Federal Health Minister, Peter Dutton, The 7.30 Report, February 19, 2014 …
SARAH FERGUSON: You said in your speech today that in the past 10 years the cost of Medicare has increased by 120 per cent, the Pharmaceutical Benefits Scheme by 90 per cent, hospital care by 80 per cent. You say that’s not sustainable and something must be done. What exactly is it that you are planning to do?
PETER DUTTON: Well the first thing that we have to do is have a conversation with the Australian people to say that we want to strengthen and modernise Medicare. It’s a system that, obviously, all Australians, including myself, hold near and dear …
SARAH FERGUSON: And is that going to require a new form of means testing to make that possible?

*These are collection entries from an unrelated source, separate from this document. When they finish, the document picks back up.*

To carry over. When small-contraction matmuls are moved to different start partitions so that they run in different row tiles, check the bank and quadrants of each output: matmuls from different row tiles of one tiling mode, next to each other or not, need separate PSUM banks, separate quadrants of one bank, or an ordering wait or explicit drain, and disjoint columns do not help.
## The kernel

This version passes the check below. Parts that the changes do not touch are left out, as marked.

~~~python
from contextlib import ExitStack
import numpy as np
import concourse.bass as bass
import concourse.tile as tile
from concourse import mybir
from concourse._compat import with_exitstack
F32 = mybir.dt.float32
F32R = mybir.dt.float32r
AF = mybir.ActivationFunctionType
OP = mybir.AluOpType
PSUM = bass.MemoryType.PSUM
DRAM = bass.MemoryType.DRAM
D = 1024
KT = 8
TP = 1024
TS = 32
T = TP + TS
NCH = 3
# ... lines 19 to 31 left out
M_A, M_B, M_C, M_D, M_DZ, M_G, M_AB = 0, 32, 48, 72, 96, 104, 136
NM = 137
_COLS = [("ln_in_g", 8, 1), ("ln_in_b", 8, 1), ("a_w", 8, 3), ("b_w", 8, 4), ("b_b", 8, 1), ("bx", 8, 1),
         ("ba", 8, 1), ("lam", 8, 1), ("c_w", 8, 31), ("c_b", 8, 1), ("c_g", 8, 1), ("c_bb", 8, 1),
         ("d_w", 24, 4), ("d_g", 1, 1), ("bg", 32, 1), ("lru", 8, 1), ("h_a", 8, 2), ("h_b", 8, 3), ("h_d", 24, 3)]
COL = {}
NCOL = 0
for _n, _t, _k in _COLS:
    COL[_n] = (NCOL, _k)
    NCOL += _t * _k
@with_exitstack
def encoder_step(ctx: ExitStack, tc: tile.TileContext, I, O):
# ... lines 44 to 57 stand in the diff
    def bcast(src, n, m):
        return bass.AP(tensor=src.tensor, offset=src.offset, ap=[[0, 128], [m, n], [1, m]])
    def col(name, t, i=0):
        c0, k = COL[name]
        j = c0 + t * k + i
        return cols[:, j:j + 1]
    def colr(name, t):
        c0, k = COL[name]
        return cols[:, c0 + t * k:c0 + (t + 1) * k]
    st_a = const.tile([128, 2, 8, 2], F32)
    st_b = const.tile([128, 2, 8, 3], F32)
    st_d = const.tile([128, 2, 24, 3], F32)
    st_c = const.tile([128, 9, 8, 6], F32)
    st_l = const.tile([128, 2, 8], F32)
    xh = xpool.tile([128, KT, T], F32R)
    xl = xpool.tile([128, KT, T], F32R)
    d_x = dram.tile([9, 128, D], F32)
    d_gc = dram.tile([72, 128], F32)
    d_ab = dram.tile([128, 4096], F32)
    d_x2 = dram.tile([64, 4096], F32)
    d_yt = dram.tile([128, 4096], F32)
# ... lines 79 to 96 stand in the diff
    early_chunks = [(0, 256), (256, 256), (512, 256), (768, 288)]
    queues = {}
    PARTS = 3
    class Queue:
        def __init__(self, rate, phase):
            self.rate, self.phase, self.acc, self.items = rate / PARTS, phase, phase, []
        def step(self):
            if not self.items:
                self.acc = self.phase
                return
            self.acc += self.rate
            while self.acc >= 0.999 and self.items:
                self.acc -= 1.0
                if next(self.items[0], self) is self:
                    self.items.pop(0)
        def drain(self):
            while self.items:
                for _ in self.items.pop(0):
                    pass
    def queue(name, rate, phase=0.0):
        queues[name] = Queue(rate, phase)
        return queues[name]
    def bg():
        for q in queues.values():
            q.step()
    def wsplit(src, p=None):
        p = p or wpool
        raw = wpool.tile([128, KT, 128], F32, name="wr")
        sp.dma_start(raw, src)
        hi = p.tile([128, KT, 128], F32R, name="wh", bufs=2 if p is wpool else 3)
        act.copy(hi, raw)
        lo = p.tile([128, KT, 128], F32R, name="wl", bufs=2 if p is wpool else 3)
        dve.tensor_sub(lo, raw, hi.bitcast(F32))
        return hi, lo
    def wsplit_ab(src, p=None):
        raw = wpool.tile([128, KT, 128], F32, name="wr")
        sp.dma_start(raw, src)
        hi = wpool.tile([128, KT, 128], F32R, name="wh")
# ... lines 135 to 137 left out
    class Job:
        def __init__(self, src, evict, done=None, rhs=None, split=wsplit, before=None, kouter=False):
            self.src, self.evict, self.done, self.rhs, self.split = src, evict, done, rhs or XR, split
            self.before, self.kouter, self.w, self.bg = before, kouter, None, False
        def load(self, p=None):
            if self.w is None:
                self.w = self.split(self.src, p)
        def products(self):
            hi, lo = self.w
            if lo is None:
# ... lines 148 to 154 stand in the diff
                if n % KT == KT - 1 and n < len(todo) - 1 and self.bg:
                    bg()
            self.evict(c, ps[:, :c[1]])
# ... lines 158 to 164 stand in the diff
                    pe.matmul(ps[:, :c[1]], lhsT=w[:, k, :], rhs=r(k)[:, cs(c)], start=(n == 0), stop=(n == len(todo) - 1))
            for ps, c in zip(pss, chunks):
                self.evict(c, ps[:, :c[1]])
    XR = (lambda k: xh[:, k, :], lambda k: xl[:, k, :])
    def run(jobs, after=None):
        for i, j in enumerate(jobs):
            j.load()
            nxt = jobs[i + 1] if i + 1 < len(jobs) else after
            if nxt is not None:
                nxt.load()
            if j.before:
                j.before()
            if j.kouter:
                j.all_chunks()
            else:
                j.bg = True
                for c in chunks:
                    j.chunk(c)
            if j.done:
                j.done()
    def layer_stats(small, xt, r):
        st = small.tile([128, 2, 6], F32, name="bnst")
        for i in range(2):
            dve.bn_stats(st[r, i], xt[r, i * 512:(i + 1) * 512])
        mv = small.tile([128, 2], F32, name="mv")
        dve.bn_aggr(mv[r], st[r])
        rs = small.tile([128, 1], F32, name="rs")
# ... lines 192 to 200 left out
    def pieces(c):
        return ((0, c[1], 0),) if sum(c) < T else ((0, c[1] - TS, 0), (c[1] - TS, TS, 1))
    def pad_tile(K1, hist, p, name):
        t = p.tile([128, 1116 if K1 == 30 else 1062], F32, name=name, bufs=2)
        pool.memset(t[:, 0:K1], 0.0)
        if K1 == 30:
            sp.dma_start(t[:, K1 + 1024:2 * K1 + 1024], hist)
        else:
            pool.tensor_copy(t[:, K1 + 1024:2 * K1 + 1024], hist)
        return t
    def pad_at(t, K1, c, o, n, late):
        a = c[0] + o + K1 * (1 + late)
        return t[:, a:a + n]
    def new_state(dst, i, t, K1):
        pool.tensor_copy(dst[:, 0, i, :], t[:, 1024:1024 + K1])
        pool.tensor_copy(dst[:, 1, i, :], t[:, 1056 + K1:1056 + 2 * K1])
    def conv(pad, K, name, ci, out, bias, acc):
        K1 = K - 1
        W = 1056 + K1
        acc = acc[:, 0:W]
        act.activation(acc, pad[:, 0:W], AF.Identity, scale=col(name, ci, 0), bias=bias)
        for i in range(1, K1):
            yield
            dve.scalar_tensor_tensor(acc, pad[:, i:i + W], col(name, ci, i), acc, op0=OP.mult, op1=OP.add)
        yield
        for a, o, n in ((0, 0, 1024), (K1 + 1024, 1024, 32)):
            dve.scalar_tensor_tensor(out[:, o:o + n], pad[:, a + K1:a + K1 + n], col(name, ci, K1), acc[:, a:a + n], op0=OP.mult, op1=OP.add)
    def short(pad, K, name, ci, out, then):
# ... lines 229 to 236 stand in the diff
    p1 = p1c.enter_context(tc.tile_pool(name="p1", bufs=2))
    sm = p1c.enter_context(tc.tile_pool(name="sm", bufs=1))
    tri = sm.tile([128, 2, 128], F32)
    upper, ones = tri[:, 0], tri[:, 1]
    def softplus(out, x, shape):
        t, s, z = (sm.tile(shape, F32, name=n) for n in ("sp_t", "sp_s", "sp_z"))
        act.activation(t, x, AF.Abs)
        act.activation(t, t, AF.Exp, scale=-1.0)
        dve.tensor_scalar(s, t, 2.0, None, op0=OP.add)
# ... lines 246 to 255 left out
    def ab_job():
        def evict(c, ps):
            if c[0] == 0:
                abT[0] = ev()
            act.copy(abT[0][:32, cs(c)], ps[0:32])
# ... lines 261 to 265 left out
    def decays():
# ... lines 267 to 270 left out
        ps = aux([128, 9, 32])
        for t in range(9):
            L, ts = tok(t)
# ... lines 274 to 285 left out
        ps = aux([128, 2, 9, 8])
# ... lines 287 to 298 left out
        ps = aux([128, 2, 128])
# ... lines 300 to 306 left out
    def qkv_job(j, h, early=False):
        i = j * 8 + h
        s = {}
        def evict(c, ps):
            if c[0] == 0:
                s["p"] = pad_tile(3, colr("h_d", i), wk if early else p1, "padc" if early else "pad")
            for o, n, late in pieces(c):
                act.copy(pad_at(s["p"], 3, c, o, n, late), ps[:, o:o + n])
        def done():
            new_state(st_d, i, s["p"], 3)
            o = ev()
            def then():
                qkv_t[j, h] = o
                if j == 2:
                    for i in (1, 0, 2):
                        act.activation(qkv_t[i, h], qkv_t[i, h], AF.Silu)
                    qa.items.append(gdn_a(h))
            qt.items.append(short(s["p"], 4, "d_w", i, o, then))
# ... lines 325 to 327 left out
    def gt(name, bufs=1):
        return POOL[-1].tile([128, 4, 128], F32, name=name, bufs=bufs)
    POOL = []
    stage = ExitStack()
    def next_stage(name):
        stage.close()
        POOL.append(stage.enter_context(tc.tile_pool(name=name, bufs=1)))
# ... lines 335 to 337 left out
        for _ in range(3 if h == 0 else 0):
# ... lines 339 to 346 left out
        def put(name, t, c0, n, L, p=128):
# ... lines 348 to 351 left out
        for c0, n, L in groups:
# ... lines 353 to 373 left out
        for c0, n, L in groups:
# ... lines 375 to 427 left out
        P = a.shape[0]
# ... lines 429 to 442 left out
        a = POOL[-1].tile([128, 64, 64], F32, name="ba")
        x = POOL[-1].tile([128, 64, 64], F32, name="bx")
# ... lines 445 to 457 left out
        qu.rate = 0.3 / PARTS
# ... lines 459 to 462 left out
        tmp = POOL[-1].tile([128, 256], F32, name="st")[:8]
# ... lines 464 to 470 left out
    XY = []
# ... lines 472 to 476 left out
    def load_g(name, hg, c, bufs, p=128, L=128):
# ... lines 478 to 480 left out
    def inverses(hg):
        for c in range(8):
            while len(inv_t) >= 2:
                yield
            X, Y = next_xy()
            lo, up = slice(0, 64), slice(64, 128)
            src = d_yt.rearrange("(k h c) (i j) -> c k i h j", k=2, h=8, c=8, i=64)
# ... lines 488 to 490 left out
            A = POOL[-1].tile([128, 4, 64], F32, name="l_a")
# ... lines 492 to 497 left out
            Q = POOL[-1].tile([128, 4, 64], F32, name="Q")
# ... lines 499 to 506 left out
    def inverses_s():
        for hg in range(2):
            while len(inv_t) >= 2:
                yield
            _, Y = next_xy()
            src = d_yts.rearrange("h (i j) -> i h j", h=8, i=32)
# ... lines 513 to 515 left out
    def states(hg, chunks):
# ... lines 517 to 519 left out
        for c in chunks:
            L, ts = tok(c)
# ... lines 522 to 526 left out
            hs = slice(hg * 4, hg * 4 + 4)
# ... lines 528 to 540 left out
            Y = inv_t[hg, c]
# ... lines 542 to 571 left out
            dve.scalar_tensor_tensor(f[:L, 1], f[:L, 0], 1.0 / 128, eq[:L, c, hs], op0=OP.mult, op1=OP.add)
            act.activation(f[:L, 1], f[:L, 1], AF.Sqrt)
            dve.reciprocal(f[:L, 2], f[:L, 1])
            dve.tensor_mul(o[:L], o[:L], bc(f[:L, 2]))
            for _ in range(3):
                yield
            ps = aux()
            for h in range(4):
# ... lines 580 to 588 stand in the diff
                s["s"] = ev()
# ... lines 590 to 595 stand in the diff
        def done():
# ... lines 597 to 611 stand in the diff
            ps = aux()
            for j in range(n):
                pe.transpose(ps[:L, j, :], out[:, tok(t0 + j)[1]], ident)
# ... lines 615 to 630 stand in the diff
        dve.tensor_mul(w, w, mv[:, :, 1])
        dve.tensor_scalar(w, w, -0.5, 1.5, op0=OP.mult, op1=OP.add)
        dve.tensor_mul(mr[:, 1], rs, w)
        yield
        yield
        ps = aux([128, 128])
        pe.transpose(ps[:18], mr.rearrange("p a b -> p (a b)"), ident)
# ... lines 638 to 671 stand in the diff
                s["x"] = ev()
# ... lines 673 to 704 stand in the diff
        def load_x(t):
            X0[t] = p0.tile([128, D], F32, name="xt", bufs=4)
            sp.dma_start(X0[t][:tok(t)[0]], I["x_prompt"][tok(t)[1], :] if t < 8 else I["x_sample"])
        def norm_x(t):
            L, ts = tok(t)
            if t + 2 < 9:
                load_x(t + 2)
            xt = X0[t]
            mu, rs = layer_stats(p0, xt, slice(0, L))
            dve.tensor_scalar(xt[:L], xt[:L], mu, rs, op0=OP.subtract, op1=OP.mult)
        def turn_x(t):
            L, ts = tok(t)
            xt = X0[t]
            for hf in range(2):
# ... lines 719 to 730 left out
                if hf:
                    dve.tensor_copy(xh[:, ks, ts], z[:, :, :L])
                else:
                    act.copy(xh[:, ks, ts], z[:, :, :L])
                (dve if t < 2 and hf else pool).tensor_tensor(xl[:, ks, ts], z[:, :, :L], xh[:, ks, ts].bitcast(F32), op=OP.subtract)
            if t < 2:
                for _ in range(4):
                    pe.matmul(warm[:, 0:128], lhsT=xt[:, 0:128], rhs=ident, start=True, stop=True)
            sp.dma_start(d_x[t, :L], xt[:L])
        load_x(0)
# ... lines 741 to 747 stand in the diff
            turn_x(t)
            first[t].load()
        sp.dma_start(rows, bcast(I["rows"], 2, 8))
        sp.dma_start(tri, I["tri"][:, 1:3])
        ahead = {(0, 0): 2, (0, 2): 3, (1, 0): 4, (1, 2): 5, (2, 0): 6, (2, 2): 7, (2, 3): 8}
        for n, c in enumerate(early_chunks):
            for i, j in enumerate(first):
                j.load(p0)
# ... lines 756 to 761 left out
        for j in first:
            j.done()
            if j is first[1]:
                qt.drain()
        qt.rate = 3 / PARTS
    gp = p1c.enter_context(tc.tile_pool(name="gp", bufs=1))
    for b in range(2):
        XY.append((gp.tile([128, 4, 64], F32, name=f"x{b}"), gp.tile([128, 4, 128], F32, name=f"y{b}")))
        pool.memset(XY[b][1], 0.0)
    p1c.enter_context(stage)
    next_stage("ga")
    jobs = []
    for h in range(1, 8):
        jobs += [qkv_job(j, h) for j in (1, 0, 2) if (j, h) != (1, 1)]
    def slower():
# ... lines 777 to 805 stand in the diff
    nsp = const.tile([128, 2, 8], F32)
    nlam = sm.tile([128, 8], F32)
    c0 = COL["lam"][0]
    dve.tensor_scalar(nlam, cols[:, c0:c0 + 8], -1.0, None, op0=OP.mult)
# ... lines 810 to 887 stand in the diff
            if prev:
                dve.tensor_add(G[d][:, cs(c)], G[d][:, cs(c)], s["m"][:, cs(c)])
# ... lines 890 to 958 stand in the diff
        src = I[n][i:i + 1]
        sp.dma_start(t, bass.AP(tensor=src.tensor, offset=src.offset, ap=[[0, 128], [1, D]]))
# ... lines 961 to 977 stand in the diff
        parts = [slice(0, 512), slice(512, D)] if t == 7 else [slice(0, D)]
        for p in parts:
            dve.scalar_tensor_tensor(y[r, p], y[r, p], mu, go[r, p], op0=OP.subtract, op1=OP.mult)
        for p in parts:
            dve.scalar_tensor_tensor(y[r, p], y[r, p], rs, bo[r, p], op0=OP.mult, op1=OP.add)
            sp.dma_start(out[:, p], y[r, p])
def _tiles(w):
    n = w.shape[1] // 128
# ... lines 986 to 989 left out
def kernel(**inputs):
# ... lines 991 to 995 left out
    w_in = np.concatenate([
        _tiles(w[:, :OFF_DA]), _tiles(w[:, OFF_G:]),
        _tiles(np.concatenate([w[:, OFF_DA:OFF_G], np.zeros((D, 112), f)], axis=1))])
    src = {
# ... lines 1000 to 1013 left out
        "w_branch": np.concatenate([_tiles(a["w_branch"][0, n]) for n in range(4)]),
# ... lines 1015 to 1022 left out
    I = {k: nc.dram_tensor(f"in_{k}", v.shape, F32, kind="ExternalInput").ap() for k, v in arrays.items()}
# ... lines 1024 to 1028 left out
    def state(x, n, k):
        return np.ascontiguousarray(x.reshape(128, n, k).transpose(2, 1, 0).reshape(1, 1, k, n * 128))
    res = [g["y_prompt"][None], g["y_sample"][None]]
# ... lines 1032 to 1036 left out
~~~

PETER DUTTON: Well, not necessarily, and again, this is the recommendations that we’ll wait to see from the Commission of Audit. I want to make sure that, for argument’s sake, we have a discussion about you or me on reasonable incomes whether we should expect to pay nothing when we go to see the doctor, when we go to have a blood test, should we expect to pay nothing as a co-contribution and other taxpayers to pick up that bill. I think these are all reasonable discussions for our population to have.
Former Labor Federal Health Minister, Tanya Plibersek …
Tony Abbott’s health minister. One interview. The main points:
1. Under Tony Abbott universal healthcare through Medicare is over.
2. Under Tony Abbott ordinary families should be forced pay to see a GP.
3. Under Tony Abbott keeping the junk food industry happy is more important than keeping people healthy.
And we all lived happily ever after.